Skagen toast for Midsommar

When I lived in Scotland, the winters were challenging dark and cold. I realised there how fantastic the first feeling is of days getting longer and the sun building up her summer strength.  That is why Midsommar is such an important date in the Swedish calendar. It's on my bucket list to once experience the midnight sun on the longest day of the year. I heard stories of how eerie and almost magical it feels.

My Midsommar feeling this year comes from a traditional recipe from Swedish cuisine. It involves toast, can't go wrong with toast isn't it?

Skagen toast was created in the fifties by a Swedish chef, Tore Wretman The name Skagen refers to a northern Danish fishing port and the combination dill and prawns is quintessential Swedish. The lemon juice and zeste give a nice freshness to the recipe. An easy starter for summer evenings. 

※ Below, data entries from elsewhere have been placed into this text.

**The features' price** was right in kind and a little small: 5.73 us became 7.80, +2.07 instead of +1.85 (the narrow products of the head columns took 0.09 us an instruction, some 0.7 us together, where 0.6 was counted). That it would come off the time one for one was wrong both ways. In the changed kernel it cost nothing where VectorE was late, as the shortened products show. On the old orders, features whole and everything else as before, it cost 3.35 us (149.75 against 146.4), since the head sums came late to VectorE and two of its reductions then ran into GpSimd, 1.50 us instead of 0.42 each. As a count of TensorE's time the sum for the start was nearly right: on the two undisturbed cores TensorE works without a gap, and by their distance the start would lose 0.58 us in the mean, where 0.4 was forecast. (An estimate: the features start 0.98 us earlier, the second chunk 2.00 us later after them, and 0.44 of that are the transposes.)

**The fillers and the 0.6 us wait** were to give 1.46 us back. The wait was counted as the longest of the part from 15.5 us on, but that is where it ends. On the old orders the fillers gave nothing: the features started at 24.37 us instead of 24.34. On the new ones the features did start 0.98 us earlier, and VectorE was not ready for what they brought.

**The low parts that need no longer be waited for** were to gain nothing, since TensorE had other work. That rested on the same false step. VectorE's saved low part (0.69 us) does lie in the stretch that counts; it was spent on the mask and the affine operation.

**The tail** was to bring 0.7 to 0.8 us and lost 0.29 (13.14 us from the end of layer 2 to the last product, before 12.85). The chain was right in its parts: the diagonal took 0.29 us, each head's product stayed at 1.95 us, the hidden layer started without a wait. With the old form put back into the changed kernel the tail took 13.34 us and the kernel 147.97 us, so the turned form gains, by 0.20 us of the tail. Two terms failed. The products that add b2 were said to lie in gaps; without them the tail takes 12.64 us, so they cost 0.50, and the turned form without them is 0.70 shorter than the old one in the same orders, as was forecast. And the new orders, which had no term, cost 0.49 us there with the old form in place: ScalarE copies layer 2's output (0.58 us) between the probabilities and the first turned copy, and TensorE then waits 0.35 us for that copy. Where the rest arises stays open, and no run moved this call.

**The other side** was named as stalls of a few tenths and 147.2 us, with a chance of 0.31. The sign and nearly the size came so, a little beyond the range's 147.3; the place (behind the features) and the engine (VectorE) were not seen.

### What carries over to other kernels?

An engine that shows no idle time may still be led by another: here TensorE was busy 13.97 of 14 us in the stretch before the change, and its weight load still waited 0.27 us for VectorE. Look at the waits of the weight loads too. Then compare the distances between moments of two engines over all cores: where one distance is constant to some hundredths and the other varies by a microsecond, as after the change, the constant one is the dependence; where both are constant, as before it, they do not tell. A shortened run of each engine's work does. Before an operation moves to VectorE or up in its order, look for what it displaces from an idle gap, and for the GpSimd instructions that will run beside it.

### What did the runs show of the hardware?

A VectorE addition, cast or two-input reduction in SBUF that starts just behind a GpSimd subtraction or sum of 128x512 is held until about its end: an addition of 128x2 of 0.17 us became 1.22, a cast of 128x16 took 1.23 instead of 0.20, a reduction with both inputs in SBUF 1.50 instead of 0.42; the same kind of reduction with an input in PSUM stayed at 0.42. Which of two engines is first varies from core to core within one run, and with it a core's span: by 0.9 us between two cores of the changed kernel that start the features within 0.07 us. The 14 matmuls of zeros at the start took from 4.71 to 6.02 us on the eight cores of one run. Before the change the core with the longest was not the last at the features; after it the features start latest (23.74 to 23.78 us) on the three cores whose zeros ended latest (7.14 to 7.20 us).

Want to know more about Swedish Midsommar traditions? Listen to the Olive Magazine podcast this week. 


bread slices you can toast
150 gr cooked and peeled prawns
100 gr mayonnaise
100 gr sour cream
small red onion
fresh dill leaves (leave some to decorate)
lemon juice and zeste
freshly ground black pepper and seas salt
fishroe (optional to decorate)

Cut a nice shape out of the bread (triangles, circles) and toast it. I used the typical soft brioche-like Swedish breads.
Mix the sour cream and mayo with the chopped fresh dill leaves in a bowl. Thinly chop the red onion and add to the mayo mixture. Add also the juice of half a lemon and a teaspoon of lemon zeste. Season with freshly ground black pepper and seas salt. Stir in the cooked prawns. Leave it in the fridge to cool a bit.

Put a dollop of the skagen mixture on each piece of toast, decorate with some dill sprigs and if you like (but I didn't have any in the house) add some fish roe.

(For the skinny version: try to swap mayo with Greek yogurt and if you like extra punch you can add a little bit of horseradish cream to the mayo mixture)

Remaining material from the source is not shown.